**Work instructions**
Beginning with the first line of the material, set down each line exactly as written, up to and including the line with "### Which lines change?".

**Data records**
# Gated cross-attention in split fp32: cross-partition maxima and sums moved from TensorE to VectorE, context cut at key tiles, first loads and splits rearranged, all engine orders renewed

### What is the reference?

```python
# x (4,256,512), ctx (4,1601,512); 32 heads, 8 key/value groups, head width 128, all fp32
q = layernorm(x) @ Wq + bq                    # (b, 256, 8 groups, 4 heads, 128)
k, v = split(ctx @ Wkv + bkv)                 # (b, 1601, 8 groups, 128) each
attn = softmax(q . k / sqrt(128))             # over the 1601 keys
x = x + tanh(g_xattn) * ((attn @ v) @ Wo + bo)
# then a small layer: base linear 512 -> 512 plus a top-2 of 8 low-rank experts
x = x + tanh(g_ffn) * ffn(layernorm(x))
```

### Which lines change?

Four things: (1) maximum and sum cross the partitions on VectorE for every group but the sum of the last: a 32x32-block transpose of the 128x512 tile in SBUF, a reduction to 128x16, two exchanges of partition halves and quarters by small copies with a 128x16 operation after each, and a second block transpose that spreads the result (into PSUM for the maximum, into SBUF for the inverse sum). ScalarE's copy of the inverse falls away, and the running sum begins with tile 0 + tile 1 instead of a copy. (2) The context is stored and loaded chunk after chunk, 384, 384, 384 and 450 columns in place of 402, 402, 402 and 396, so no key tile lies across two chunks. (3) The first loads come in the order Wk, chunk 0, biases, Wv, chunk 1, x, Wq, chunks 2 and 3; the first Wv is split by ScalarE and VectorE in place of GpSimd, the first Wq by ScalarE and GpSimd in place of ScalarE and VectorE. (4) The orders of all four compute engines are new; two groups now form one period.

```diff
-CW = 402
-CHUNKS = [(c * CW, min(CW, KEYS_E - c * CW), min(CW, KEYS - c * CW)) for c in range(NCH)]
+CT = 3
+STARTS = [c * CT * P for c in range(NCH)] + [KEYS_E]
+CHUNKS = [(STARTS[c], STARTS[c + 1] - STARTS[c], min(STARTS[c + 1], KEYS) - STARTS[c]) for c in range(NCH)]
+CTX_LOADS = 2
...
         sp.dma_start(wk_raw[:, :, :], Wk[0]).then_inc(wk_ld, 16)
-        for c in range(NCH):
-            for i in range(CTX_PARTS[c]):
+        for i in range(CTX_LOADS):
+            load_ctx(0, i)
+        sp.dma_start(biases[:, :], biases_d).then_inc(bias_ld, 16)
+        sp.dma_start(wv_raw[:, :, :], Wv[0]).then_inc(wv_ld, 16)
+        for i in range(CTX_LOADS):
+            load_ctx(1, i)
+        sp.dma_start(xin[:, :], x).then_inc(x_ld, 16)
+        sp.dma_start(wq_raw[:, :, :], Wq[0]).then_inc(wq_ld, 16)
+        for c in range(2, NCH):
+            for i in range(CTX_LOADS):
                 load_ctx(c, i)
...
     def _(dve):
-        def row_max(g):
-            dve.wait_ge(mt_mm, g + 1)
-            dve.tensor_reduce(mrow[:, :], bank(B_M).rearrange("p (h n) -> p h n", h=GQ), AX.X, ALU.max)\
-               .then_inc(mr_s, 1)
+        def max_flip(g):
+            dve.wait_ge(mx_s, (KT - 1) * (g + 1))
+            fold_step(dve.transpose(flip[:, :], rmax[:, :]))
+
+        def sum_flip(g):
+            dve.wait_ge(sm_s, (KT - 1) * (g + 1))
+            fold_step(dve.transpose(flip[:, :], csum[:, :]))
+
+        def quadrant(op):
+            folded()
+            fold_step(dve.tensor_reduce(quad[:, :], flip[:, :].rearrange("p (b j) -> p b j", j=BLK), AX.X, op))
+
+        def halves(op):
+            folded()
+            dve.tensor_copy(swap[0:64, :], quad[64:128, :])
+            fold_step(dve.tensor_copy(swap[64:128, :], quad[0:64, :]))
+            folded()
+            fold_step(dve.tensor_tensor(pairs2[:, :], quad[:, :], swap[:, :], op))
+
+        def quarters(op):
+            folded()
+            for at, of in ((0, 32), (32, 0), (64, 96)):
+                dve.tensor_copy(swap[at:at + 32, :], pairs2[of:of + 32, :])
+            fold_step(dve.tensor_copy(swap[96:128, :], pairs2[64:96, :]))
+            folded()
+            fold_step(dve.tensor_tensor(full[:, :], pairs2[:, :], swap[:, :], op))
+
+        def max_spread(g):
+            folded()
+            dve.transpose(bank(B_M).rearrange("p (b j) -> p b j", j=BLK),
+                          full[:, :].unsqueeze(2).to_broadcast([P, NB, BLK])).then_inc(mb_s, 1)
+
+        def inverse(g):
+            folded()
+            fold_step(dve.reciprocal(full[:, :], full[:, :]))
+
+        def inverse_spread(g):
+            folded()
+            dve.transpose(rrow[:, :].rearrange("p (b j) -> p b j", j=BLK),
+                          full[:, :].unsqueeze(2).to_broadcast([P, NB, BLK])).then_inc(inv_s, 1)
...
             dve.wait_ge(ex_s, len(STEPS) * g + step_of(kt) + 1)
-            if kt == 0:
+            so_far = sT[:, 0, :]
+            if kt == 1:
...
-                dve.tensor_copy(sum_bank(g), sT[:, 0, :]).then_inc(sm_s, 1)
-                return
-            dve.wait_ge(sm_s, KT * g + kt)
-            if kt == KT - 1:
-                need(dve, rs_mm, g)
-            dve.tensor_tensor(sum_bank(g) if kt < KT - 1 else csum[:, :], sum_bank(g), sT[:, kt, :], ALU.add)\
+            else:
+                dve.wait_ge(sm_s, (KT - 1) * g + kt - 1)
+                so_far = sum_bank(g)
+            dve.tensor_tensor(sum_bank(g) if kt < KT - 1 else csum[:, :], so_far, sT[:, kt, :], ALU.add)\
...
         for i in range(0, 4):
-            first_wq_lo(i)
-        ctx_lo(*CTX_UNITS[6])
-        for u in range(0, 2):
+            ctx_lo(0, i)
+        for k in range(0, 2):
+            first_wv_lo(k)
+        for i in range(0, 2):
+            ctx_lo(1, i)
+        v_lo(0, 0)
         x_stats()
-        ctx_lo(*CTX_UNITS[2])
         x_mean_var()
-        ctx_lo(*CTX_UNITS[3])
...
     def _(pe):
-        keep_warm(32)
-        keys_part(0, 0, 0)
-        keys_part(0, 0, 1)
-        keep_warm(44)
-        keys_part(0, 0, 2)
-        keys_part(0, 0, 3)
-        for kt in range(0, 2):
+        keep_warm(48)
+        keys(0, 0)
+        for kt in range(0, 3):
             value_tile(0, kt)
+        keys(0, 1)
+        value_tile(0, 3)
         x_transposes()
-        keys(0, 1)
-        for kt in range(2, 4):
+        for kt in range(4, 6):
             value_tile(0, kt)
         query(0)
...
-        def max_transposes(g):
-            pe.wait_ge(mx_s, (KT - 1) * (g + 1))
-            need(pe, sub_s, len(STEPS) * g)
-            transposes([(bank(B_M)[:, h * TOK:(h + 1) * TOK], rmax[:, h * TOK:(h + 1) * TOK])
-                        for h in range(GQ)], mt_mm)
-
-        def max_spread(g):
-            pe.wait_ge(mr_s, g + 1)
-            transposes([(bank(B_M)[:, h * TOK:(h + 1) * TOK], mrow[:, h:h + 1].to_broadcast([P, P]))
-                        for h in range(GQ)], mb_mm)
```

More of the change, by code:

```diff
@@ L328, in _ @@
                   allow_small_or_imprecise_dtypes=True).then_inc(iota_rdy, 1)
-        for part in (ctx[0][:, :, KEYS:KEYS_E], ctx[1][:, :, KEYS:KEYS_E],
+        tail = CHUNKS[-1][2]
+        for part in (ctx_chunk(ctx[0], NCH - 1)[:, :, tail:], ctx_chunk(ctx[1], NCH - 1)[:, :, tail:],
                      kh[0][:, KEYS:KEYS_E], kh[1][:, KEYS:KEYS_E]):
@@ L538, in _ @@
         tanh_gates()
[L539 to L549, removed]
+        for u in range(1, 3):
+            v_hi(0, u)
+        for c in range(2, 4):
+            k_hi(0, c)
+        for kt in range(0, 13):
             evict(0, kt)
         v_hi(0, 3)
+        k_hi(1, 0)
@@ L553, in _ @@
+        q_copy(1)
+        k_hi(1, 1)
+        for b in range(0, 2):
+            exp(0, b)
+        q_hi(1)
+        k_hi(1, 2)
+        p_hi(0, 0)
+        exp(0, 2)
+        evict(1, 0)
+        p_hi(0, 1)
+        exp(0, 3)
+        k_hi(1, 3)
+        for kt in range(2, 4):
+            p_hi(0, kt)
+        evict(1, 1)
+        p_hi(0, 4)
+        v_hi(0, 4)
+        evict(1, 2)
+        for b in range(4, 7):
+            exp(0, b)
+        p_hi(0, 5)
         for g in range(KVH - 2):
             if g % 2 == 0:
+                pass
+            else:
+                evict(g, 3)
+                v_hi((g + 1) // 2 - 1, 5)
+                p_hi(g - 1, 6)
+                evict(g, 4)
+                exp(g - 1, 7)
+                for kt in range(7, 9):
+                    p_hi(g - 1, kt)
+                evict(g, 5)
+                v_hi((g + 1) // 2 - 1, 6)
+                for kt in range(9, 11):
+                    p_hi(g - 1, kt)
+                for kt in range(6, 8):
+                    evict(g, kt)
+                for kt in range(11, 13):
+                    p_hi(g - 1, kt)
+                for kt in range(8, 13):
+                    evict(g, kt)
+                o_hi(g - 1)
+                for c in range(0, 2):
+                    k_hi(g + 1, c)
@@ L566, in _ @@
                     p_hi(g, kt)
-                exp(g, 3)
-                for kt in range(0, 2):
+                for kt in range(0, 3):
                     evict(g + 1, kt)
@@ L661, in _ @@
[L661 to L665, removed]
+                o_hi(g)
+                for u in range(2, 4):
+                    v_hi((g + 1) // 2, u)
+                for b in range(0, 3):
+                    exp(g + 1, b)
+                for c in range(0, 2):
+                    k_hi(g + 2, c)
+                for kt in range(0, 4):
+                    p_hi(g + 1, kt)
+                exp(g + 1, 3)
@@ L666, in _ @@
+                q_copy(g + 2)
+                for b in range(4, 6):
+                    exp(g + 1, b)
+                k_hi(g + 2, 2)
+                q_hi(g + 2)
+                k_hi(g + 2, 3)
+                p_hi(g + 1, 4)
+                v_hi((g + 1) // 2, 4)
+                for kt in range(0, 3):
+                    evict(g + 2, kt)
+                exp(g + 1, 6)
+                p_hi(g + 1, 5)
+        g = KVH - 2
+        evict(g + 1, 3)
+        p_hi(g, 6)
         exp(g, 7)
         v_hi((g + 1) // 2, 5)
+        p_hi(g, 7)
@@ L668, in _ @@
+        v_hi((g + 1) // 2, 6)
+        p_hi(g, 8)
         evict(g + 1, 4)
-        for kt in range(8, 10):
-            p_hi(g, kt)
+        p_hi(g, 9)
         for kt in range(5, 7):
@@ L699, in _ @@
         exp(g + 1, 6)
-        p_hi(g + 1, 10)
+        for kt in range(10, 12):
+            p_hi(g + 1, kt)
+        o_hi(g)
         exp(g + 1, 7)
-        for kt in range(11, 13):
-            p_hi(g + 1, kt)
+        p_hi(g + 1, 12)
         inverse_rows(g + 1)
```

**Written solution**
# Gated cross-attention in split fp32: cross-partition maxima and sums moved from TensorE to VectorE, context cut at key tiles, first loads and splits rearranged, all engine orders renewed

### What is the reference?

```python
# x (4,256,512), ctx (4,1601,512); 32 heads, 8 key/value groups, head width 128, all fp32
q = layernorm(x) @ Wq + bq                    # (b, 256, 8 groups, 4 heads, 128)
k, v = split(ctx @ Wkv + bkv)                 # (b, 1601, 8 groups, 128) each
attn = softmax(q . k / sqrt(128))             # over the 1601 keys
x = x + tanh(g_xattn) * ((attn @ v) @ Wo + bo)
# then a small layer: base linear 512 -> 512 plus a top-2 of 8 low-rank experts
x = x + tanh(g_ffn) * ffn(layernorm(x))
```

### Which lines change?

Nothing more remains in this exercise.